If today is your birthday you share it with famous explorer Felix ‘Cats’ Tibbit.
During the summer of 1908, Felix was part of an expedition striving to reach the North Pole. All but Felix were lost in a terrible storm, but somehow he arrived at a small village of survival buildings set up by previous expeditions, his backpack and most of his clothes torn from his body by the cruel Artic. The only inhabitants of the group of ramshackle huts were a colony of cats who were the descendants of pets left by other explorers.
After a few days in which he regained his strength, Felix realised that he had to get out of there and back to civilisation before the storms returned, and before he ran out of food. But how would he survive outside of the shelter without full protective clothing?
He gathered as many of the stray cats as he could into the main hut where he blunted their claws and quickly strapped them to his body, four up each leg and each arm, one across his groin and six others around his torso. Then he left the cabin and headed south. At first, his passengers struggled and tried to scratch and bite but after a few days they settled down, hanging quietly as he trudged through the snow and eating dried fish and polar bear with him when he rested in the evening.
Eventually, on the edge of exhaustion, Felix staggered into the bar of a small town populated only by hunters, prospectors and whalers.

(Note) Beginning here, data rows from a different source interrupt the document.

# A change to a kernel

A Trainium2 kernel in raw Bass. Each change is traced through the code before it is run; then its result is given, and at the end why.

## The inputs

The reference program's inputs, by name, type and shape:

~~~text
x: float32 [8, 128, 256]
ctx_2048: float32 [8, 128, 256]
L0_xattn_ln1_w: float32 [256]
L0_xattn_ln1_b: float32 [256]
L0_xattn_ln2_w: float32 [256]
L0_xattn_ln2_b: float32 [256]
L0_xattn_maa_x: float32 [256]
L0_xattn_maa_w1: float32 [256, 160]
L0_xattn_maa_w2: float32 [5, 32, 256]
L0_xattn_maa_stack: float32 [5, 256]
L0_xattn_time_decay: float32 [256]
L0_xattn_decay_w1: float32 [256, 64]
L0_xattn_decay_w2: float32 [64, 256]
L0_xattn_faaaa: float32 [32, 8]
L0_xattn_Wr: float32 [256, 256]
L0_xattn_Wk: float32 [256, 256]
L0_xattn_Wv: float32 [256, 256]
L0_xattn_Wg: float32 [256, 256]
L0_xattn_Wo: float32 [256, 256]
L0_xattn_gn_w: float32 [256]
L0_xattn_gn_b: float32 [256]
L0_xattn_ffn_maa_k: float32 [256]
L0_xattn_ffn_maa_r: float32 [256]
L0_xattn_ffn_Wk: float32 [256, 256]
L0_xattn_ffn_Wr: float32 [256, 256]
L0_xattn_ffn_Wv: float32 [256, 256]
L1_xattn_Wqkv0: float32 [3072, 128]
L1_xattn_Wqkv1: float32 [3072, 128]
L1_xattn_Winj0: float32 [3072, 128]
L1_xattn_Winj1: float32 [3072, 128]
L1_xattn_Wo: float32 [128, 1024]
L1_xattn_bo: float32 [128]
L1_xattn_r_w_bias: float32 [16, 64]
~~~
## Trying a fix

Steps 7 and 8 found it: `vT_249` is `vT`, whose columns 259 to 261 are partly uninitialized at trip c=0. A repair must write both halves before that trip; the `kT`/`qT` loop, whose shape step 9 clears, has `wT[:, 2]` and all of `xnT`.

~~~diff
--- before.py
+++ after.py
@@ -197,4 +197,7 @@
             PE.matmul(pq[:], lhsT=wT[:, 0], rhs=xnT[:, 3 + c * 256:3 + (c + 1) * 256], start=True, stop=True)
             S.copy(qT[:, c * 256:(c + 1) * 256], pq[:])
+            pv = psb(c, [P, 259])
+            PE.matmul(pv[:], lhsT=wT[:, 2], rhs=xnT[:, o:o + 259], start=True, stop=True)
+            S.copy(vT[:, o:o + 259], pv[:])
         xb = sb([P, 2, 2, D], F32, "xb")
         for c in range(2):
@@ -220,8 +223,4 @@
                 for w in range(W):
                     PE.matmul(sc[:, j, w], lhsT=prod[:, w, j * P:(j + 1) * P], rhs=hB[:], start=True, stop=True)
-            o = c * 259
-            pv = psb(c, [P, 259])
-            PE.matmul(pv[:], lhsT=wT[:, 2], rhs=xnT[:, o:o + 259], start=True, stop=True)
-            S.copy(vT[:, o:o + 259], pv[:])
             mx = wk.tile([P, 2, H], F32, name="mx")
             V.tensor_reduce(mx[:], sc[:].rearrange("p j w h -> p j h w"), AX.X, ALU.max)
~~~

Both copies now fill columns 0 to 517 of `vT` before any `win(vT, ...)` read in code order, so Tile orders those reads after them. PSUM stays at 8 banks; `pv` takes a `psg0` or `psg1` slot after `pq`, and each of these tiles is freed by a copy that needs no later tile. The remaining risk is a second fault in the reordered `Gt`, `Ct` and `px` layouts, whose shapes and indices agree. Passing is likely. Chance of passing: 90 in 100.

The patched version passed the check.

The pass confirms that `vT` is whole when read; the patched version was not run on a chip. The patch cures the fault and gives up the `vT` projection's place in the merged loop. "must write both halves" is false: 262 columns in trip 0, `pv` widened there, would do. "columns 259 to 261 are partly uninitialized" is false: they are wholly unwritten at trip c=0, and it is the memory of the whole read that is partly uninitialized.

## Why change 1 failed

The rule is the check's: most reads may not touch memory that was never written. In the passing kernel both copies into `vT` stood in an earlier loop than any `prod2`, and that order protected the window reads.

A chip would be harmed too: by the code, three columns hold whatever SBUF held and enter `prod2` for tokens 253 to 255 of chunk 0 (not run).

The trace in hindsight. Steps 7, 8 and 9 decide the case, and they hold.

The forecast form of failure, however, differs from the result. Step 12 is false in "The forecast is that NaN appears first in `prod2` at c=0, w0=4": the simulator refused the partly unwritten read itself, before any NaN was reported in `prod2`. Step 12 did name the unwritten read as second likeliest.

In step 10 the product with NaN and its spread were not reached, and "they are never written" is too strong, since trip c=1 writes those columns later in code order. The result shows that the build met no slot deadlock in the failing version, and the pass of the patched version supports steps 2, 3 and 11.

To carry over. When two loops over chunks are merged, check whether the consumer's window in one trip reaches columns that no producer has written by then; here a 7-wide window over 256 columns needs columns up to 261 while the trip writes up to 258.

“Aargh, uuugh, mmmmm!” he shouted through frost bitten lips, his wild eyes peering from under the belly of his snow encrusted cat hat.
“Bloody Hell it’s the Abominable Snowman!” shouted the barman and grabbing his shotgun from under the counter, shot Felix dead.
“It was when the cat tied to his groin lifted its head and looked at me, that I started shooting,” the barman stated later.
How ironic that those who at first ensured Felix’s survival finally sealed his fate.